Source data:
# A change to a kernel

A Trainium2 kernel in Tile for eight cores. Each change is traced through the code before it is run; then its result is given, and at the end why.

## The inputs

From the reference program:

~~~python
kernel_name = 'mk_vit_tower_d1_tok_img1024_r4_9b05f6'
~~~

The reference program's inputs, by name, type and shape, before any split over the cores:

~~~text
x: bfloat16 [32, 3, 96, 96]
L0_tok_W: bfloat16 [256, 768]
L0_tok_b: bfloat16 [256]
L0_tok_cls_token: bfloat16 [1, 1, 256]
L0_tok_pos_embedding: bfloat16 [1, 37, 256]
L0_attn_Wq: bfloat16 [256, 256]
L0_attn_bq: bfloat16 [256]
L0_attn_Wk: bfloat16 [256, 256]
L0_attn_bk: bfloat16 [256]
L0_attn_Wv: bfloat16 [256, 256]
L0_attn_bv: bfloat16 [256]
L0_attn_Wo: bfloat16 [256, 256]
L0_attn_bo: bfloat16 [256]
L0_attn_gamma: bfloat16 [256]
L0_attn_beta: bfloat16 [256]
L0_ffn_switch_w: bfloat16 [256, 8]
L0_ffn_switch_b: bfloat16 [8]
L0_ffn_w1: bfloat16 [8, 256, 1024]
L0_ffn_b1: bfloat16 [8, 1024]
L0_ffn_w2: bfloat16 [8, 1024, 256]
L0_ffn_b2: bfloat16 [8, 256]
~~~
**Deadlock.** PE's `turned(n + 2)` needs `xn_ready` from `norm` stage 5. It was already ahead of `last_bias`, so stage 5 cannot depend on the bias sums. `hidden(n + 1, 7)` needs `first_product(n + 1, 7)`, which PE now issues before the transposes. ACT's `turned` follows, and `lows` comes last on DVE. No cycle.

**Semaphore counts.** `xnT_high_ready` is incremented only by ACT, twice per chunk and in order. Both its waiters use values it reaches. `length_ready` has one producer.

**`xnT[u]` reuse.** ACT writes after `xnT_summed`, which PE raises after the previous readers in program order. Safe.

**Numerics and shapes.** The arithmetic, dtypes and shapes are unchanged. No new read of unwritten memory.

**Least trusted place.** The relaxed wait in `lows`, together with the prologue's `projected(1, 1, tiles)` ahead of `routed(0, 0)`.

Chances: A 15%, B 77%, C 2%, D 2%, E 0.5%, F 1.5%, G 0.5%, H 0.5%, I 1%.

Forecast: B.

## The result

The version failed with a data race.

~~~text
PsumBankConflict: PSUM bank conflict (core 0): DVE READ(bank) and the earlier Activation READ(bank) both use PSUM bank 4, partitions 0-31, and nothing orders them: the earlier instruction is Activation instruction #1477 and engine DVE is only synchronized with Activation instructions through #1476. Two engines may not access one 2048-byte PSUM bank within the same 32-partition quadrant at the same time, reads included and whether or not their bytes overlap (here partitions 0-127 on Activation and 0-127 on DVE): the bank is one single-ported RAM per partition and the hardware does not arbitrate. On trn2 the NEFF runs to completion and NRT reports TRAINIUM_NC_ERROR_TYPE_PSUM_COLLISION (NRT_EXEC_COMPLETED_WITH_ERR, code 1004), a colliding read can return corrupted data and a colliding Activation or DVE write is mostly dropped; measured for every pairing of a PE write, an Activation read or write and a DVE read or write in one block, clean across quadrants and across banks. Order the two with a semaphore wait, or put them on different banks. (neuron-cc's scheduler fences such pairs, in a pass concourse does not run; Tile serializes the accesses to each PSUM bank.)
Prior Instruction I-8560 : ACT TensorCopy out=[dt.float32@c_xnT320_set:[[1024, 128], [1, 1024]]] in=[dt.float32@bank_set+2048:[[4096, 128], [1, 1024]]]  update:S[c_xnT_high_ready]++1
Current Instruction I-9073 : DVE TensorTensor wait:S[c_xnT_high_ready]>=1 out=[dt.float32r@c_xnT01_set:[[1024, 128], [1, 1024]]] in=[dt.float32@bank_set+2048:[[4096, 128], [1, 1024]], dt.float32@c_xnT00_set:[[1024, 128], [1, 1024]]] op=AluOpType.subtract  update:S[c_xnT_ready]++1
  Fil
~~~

Work instruction: Where a line of the material holds the word "inputs", copy that line.

Output:
## The inputs
The reference program's inputs, by name, type and shape, before any split over the cores:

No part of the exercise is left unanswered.